• WHAT THIS TASK INVOLVES
Whatever appears in the listing must be reproduced exactly.

-- DATASET EXCERPTS follows --

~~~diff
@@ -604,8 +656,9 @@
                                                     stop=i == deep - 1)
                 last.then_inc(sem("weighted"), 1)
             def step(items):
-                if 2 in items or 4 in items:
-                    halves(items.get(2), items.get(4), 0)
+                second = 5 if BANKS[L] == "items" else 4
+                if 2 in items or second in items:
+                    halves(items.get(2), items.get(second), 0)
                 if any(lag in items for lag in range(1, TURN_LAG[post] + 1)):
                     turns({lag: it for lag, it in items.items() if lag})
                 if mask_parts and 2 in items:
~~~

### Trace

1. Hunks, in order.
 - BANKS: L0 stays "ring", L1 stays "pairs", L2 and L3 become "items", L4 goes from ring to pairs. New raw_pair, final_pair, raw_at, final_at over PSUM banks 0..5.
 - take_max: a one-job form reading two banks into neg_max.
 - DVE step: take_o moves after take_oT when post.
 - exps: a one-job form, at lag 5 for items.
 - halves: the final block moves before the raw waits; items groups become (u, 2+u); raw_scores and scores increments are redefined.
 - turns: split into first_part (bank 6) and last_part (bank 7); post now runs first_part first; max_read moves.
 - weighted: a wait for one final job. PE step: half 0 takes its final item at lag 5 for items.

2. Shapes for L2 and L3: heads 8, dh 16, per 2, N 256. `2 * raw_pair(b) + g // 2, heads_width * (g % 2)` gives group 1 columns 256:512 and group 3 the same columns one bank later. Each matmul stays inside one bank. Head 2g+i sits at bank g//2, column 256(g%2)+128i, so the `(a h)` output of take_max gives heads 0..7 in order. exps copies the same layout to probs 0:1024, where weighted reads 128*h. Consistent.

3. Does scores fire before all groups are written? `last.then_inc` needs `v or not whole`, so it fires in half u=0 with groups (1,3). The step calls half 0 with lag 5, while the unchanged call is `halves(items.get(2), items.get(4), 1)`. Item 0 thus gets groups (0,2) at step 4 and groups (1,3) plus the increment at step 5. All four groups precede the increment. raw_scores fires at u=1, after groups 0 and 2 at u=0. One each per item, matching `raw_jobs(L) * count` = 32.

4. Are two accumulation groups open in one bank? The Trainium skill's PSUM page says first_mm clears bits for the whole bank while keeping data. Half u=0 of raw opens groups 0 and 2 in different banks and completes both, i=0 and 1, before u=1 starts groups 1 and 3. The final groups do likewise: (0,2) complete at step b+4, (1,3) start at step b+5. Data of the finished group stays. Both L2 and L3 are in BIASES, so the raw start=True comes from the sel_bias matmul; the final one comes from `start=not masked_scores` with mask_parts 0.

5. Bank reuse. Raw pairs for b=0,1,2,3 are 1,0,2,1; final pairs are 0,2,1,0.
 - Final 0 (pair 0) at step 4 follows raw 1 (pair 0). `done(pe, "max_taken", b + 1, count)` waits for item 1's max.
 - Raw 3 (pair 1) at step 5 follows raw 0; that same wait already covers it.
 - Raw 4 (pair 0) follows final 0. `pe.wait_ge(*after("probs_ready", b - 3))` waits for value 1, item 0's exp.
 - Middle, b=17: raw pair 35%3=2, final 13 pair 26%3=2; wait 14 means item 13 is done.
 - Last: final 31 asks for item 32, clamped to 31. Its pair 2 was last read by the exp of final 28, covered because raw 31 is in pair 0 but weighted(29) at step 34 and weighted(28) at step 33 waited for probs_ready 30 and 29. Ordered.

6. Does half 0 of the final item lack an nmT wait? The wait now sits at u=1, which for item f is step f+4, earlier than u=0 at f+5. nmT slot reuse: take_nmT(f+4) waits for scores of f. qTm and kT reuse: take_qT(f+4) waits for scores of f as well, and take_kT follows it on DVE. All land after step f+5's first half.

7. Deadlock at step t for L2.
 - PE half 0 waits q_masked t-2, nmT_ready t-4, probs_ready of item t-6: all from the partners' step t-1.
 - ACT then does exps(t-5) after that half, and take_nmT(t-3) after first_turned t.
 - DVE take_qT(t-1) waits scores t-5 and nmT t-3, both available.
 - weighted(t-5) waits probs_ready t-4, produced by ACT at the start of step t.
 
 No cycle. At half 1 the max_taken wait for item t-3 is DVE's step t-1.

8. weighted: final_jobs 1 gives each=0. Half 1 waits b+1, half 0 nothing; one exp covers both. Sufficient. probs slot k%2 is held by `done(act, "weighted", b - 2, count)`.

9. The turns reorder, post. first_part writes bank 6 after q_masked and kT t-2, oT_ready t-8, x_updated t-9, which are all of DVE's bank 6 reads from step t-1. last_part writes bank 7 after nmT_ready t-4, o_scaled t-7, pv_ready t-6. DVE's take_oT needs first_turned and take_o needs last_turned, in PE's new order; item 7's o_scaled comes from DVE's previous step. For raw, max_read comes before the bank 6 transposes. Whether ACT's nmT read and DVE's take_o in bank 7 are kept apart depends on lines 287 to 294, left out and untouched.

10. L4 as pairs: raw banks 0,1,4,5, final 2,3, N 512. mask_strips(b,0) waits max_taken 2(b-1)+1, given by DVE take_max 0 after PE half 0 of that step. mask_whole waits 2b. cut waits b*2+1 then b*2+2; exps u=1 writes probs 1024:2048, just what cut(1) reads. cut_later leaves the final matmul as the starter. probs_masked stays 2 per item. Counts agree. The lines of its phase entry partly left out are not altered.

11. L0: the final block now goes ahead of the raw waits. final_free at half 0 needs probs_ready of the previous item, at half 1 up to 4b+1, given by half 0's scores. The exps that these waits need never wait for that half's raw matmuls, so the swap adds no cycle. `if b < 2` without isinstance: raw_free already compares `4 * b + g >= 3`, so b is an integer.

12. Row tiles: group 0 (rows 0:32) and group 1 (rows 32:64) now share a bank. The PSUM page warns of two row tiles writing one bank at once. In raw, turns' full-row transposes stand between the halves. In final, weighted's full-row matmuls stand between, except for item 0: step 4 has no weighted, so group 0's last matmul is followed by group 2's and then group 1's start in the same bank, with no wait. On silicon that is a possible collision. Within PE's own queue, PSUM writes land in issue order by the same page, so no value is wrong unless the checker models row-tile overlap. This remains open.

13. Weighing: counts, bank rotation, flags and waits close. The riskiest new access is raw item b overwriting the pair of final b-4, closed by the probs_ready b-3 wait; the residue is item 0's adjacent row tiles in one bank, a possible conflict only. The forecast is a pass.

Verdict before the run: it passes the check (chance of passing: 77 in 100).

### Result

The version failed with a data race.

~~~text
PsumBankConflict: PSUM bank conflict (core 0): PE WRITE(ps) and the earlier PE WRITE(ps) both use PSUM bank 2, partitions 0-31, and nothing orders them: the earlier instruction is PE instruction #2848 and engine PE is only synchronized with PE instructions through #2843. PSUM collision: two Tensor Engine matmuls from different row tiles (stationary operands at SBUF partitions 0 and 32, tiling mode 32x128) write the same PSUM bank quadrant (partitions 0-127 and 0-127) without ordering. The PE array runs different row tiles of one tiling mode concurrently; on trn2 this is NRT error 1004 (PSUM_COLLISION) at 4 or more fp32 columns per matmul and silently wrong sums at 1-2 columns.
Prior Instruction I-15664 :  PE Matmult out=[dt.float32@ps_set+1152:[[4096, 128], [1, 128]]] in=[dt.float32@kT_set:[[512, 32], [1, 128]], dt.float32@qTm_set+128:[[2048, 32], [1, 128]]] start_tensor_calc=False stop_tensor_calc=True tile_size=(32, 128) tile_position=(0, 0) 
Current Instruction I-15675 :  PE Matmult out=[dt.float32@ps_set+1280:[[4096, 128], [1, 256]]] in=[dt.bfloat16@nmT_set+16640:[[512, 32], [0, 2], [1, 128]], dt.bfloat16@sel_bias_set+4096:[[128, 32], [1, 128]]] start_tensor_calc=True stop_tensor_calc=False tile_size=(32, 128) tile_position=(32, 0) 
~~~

-- DATASET EXCERPTS concluded --

• THE COMPLETED TASK
~~~diff
@@ -604,8 +656,9 @@
                                                     stop=i == deep - 1)
                 last.then_inc(sem("weighted"), 1)
             def step(items):
-                if 2 in items or 4 in items:
-                    halves(items.get(2), items.get(4), 0)
+                second = 5 if BANKS[L] == "items" else 4
+                if 2 in items or second in items:
+                    halves(items.get(2), items.get(second), 0)
                 if any(lag in items for lag in range(1, TURN_LAG[post] + 1)):
                     turns({lag: it for lag, it in items.items() if lag})
                 if mask_parts and 2 in items:
~~~

### Trace

1. Hunks, in order.
 - BANKS: L0 stays "ring", L1 stays "pairs", L2 and L3 become "items", L4 goes from ring to pairs. New raw_pair, final_pair, raw_at, final_at over PSUM banks 0..5.
 - take_max: a one-job form reading two banks into neg_max.
 - DVE step: take_o moves after take_oT when post.
 - exps: a one-job form, at lag 5 for items.
 - halves: the final block moves before the raw waits; items groups become (u, 2+u); raw_scores and scores increments are redefined.
 - turns: split into first_part (bank 6) and last_part (bank 7); post now runs first_part first; max_read moves.
 - weighted: a wait for one final job. PE step: half 0 takes its final item at lag 5 for items.

2. Shapes for L2 and L3: heads 8, dh 16, per 2, N 256. `2 * raw_pair(b) + g // 2, heads_width * (g % 2)` gives group 1 columns 256:512 and group 3 the same columns one bank later. Each matmul stays inside one bank. Head 2g+i sits at bank g//2, column 256(g%2)+128i, so the `(a h)` output of take_max gives heads 0..7 in order. exps copies the same layout to probs 0:1024, where weighted reads 128*h. Consistent.

3. Does scores fire before all groups are written? `last.then_inc` needs `v or not whole`, so it fires in half u=0 with groups (1,3). The step calls half 0 with lag 5, while the unchanged call is `halves(items.get(2), items.get(4), 1)`. Item 0 thus gets groups (0,2) at step 4 and groups (1,3) plus the increment at step 5. All four groups precede the increment. raw_scores fires at u=1, after groups 0 and 2 at u=0. One each per item, matching `raw_jobs(L) * count` = 32.

4. Are two accumulation groups open in one bank? The Trainium skill's PSUM page says first_mm clears bits for the whole bank while keeping data. Half u=0 of raw opens groups 0 and 2 in different banks and completes both, i=0 and 1, before u=1 starts groups 1 and 3. The final groups do likewise: (0,2) complete at step b+4, (1,3) start at step b+5. Data of the finished group stays. Both L2 and L3 are in BIASES, so the raw start=True comes from the sel_bias matmul; the final one comes from `start=not masked_scores` with mask_parts 0.

5. Bank reuse. Raw pairs for b=0,1,2,3 are 1,0,2,1; final pairs are 0,2,1,0.
 - Final 0 (pair 0) at step 4 follows raw 1 (pair 0). `done(pe, "max_taken", b + 1, count)` waits for item 1's max.
 - Raw 3 (pair 1) at step 5 follows raw 0; that same wait already covers it.
 - Raw 4 (pair 0) follows final 0. `pe.wait_ge(*after("probs_ready", b - 3))` waits for value 1, item 0's exp.
 - Middle, b=17: raw pair 35%3=2, final 13 pair 26%3=2; wait 14 means item 13 is done.
 - Last: final 31 asks for item 32, clamped to 31. Its pair 2 was last read by the exp of final 28, covered because raw 31 is in pair 0 but weighted(29) at step 34 and weighted(28) at step 33 waited for probs_ready 30 and 29. Ordered.

6. Does half 0 of the final item lack an nmT wait? The wait now sits at u=1, which for item f is step f+4, earlier than u=0 at f+5. nmT slot reuse: take_nmT(f+4) waits for scores of f. qTm and kT reuse: take_qT(f+4) waits for scores of f as well, and take_kT follows it on DVE. All land after step f+5's first half.

7. Deadlock at step t for L2.
 - PE half 0 waits q_masked t-2, nmT_ready t-4, probs_ready of item t-6: all from the partners' step t-1.
 - ACT then does exps(t-5) after that half, and take_nmT(t-3) after first_turned t.
 - DVE take_qT(t-1) waits scores t-5 and nmT t-3, both available.
 - weighted(t-5) waits probs_ready t-4, produced by ACT at the start of step t.
 
 No cycle. At half 1 the max_taken wait for item t-3 is DVE's step t-1.

8. weighted: final_jobs 1 gives each=0. Half 1 waits b+1, half 0 nothing; one exp covers both. Sufficient. probs slot k%2 is held by `done(act, "weighted", b - 2, count)`.

9. The turns reorder, post. first_part writes bank 6 after q_masked and kT t-2, oT_ready t-8, x_updated t-9, which are all of DVE's bank 6 reads from step t-1. last_part writes bank 7 after nmT_ready t-4, o_scaled t-7, pv_ready t-6. DVE's take_oT needs first_turned and take_o needs last_turned, in PE's new order; item 7's o_scaled comes from DVE's previous step. For raw, max_read comes before the bank 6 transposes. Whether ACT's nmT read and DVE's take_o in bank 7 are kept apart depends on lines 287 to 294, left out and untouched.

10. L4 as pairs: raw banks 0,1,4,5, final 2,3, N 512. mask_strips(b,0) waits max_taken 2(b-1)+1, given by DVE take_max 0 after PE half 0 of that step. mask_whole waits 2b. cut waits b*2+1 then b*2+2; exps u=1 writes probs 1024:2048, just what cut(1) reads. cut_later leaves the final matmul as the starter. probs_masked stays 2 per item. Counts agree. The lines of its phase entry partly left out are not altered.

11. L0: the final block now goes ahead of the raw waits. final_free at half 0 needs probs_ready of the previous item, at half 1 up to 4b+1, given by half 0's scores. The exps that these waits need never wait for that half's raw matmuls, so the swap adds no cycle. `if b < 2` without isinstance: raw_free already compares `4 * b + g >= 3`, so b is an integer.

12. Row tiles: group 0 (rows 0:32) and group 1 (rows 32:64) now share a bank. The PSUM page warns of two row tiles writing one bank at once. In raw, turns' full-row transposes stand between the halves. In final, weighted's full-row matmuls stand between, except for item 0: step 4 has no weighted, so group 0's last matmul is followed by group 2's and then group 1's start in the same bank, with no wait. On silicon that is a possible collision. Within PE's own queue, PSUM writes land in issue order by the same page, so no value is wrong unless the checker models row-tile overlap. This remains open.

13. Weighing: counts, bank rotation, flags and waits close. The riskiest new access is raw item b overwriting the pair of final b-4, closed by the probs_ready b-3 wait; the residue is item 0's adjacent row tiles in one bank, a possible conflict only. The forecast is a pass.

Verdict before the run: it passes the check (chance of passing: 77 in 100).

### Result

The version failed with a data race.

~~~text
PsumBankConflict: PSUM bank conflict (core 0): PE WRITE(ps) and the earlier PE WRITE(ps) both use PSUM bank 2, partitions 0-31, and nothing orders them: the earlier instruction is PE instruction #2848 and engine PE is only synchronized with PE instructions through #2843. PSUM collision: two Tensor Engine matmuls from different row tiles (stationary operands at SBUF partitions 0 and 32, tiling mode 32x128) write the same PSUM bank quadrant (partitions 0-127 and 0-127) without ordering. The PE array runs different row tiles of one tiling mode concurrently; on trn2 this is NRT error 1004 (PSUM_COLLISION) at 4 or more fp32 columns per matmul and silently wrong sums at 1-2 columns.
Prior Instruction I-15664 :  PE Matmult out=[dt.float32@ps_set+1152:[[4096, 128], [1, 128]]] in=[dt.float32@kT_set:[[512, 32], [1, 128]], dt.float32@qTm_set+128:[[2048, 32], [1, 128]]] start_tensor_calc=False stop_tensor_calc=True tile_size=(32, 128) tile_position=(0, 0) 
Current Instruction I-15675 :  PE Matmult out=[dt.float32@ps_set+1280:[[4096, 128], [1, 256]]] in=[dt.bfloat16@nmT_set+16640:[[512, 32], [0, 2], [1, 128]], dt.bfloat16@sel_bias_set+4096:[[128, 32], [1, 128]]] start_tensor_calc=True stop_tensor_calc=False tile_size=(32, 128) tile_position=(32, 0) 
~~~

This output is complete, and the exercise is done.